Même s’il est persuadé de perdre son procès, comme la Société des Auteurs qui a déjà perdu dix procès pour défendre les auteurs, il ira justice. « Je fais le onzième parce que je le répète, comme Alceste, je veux le perdre. Pour que cette télévision-là et la justice de ce pays se déshonorent. J'y tiens. Cela me coûtera plus que ce que la T.V. m’a donné pour mes deux ans de travail, mais je le fais ce procès pour les autres. Par solidarité. Il y aura bien un jour où, soudain, on aura honte de ce fonctionnement abusif, intolérable ─ malhonnête, de faire travailler des gens pour rien. […] A part cela, ma ─ si j’ose dire ─ ma ‘Chartreuse’, cela aurait été une émission MERVEILLEUSE ! Si la presse m'aidait un peu ─ comme vous avez eu le courage de le faire ─ on pourrait arriver à forcer un compromis, à la longue. C'est criminel de fourguer cela à un Comencini ─ pas chaud par ailleurs, il me l'a dit, pour la faire... ».
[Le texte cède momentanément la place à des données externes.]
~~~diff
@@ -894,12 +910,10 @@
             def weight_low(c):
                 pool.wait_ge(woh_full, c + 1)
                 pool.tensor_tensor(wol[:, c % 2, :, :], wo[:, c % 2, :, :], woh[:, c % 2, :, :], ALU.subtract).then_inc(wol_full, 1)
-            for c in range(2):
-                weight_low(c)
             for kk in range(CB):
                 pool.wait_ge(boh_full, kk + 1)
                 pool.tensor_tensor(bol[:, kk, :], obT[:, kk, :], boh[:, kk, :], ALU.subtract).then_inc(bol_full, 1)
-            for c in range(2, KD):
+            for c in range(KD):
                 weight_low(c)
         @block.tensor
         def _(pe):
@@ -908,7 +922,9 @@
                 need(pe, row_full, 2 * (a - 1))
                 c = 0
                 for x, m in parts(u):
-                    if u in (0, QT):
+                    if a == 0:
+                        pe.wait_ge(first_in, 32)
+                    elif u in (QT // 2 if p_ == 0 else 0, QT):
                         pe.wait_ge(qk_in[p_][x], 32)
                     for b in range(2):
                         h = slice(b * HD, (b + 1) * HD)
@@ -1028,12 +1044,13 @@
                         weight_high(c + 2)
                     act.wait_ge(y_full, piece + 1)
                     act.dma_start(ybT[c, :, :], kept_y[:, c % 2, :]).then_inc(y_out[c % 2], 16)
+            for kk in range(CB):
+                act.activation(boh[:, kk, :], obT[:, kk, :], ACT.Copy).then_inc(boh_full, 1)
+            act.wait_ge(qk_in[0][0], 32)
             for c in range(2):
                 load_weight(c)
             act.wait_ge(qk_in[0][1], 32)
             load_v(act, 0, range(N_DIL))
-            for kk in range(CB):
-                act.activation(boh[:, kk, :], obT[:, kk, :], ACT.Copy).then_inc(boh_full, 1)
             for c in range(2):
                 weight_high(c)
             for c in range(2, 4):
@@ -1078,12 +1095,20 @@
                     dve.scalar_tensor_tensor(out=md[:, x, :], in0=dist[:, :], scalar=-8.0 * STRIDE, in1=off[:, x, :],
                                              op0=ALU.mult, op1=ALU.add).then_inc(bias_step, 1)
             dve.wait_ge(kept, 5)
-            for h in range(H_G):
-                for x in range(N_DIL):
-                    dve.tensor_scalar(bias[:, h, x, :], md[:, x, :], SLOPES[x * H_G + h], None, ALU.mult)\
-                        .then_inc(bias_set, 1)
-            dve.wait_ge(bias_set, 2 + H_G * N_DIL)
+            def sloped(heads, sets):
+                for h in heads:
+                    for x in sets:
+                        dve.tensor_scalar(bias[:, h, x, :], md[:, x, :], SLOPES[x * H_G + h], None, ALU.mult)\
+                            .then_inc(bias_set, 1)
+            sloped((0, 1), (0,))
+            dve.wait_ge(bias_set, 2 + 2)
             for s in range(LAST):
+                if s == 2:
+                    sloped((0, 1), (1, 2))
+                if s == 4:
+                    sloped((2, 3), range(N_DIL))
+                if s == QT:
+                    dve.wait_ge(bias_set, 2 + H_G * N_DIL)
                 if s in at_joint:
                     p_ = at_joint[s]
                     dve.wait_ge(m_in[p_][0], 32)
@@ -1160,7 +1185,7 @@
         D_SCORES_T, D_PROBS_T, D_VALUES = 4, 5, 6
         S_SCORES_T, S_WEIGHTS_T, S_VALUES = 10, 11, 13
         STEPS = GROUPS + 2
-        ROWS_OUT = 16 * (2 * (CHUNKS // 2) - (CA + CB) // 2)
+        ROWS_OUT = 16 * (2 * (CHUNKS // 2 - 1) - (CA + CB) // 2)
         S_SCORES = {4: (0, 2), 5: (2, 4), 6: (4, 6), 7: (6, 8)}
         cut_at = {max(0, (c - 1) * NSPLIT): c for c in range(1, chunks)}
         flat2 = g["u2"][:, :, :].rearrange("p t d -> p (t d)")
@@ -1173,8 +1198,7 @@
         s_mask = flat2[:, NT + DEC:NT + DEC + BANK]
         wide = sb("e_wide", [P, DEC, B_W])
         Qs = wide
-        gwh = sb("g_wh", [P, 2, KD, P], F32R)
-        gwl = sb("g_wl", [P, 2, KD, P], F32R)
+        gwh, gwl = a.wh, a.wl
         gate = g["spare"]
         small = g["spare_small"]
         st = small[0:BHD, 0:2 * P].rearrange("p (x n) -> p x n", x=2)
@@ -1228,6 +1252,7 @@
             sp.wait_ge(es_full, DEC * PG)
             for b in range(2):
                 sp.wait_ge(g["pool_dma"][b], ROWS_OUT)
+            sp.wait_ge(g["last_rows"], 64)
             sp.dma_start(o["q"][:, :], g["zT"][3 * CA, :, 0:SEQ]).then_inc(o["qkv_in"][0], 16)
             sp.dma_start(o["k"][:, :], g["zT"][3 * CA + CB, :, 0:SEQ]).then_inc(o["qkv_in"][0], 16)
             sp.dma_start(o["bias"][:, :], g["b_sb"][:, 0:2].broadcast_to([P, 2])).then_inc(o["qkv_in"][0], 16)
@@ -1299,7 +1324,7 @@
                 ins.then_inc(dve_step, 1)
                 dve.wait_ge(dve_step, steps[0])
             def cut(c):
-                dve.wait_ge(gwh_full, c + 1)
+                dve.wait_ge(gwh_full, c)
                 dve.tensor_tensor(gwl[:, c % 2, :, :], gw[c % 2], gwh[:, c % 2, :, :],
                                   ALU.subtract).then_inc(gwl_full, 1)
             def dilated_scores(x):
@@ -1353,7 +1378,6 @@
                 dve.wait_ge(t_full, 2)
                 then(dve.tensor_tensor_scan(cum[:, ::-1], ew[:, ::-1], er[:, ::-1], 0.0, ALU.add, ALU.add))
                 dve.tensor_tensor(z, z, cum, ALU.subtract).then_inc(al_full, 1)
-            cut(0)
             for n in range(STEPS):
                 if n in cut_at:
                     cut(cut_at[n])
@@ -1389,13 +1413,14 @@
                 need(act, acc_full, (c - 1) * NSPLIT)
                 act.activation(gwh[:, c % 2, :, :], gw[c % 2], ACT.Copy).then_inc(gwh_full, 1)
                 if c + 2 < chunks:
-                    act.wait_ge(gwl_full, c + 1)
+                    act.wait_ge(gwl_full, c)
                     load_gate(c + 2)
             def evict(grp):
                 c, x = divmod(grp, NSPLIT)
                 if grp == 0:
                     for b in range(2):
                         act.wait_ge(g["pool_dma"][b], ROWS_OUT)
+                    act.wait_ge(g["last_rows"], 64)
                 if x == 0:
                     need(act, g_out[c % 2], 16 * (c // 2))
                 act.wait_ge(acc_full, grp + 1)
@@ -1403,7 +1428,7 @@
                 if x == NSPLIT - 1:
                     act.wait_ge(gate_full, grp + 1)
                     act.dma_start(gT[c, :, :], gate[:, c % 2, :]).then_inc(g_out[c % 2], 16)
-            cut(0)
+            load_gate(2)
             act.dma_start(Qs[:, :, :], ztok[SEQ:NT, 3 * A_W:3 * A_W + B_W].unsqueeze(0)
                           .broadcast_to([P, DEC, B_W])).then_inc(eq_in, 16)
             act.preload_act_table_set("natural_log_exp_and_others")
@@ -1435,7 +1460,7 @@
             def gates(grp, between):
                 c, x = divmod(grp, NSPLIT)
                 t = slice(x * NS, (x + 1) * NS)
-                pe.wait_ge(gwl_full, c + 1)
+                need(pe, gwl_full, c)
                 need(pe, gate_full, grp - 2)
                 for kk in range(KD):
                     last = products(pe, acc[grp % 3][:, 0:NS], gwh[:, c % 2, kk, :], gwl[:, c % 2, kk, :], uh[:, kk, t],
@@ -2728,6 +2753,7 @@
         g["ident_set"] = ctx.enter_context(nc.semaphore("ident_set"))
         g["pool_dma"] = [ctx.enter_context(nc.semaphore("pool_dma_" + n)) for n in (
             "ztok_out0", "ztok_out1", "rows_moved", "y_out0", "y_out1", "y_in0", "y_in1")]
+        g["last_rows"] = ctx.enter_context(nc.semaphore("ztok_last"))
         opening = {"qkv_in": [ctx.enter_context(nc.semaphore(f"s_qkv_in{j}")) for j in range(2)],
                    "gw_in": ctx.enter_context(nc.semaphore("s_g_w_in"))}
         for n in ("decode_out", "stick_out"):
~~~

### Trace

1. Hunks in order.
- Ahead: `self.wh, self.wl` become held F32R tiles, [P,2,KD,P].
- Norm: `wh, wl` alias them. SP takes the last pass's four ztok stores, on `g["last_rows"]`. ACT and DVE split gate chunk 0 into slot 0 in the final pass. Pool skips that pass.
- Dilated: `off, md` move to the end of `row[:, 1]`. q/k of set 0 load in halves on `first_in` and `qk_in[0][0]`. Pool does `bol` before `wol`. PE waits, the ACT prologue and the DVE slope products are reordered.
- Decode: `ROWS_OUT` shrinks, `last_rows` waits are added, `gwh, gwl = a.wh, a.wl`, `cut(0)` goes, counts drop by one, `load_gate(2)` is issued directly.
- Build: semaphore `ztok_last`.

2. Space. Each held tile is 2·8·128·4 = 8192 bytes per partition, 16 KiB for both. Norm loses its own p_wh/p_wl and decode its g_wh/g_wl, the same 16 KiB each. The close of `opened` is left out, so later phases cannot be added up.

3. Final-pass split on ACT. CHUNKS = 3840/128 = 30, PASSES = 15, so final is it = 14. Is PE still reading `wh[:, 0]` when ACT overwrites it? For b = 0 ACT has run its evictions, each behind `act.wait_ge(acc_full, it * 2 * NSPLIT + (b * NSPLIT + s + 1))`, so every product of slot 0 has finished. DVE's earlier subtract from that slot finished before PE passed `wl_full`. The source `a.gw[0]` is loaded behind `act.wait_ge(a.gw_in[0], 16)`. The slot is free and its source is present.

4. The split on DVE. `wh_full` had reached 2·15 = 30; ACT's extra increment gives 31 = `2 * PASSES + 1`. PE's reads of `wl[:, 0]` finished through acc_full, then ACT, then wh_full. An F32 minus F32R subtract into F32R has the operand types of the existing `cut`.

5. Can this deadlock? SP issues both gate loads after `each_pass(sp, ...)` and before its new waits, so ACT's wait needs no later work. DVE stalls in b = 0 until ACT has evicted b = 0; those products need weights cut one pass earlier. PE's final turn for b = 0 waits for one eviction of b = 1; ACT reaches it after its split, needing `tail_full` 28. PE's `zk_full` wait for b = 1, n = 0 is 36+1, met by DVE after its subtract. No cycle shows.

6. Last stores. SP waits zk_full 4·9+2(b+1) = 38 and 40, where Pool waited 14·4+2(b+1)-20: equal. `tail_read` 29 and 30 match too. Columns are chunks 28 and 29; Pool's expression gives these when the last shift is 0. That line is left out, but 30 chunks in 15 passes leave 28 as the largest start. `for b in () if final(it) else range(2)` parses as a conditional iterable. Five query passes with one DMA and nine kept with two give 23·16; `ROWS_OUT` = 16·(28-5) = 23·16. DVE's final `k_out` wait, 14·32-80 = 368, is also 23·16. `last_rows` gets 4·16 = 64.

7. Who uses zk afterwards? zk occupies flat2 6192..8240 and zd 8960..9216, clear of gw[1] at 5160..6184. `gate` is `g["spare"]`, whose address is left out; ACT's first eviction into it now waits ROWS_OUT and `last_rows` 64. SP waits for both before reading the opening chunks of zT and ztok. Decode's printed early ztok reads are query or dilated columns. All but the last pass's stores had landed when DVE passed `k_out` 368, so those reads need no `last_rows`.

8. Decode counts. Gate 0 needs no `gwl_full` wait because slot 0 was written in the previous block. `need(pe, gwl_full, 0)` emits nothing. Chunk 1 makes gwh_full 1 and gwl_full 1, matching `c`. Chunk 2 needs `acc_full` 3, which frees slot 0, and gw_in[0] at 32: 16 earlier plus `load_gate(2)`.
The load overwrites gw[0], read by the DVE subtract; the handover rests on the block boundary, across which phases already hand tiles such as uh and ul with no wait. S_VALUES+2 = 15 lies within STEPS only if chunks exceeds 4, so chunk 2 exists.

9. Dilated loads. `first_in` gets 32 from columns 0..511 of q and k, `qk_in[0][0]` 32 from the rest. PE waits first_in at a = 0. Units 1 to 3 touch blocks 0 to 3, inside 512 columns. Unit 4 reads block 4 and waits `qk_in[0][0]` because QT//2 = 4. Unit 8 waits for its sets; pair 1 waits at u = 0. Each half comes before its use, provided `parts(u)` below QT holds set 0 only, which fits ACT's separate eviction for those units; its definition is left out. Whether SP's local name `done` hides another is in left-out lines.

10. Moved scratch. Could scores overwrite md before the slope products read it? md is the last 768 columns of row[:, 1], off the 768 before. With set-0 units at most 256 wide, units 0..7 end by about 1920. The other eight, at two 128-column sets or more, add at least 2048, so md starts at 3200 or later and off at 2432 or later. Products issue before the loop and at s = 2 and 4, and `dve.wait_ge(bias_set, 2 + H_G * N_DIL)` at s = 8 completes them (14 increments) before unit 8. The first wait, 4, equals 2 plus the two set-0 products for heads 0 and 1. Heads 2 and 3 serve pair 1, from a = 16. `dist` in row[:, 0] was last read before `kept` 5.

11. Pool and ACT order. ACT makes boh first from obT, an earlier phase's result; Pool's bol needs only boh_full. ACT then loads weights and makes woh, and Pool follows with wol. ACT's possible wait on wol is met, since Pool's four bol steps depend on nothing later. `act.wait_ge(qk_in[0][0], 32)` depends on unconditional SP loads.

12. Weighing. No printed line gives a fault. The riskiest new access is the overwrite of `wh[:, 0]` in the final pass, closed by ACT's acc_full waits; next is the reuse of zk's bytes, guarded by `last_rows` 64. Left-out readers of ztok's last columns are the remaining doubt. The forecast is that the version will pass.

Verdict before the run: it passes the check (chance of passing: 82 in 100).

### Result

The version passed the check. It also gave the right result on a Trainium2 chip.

Cette adaptation, en épisodes, de la Chartreuse de Parme ne fut jamais réalisée et le cinéaste effectivement perdit le procès qu’il intenta aux producteurs. En 1981, il fit paraître Télé-Mafia pour régler ses comptes avec les décideurs de toutes sortes, rendant cependant hommage au cinéaste italien Luigi Comencini qui s’était retiré volontairement du projet, projet qui sera finalement confié à Mauro Bolognini avec une production européenne.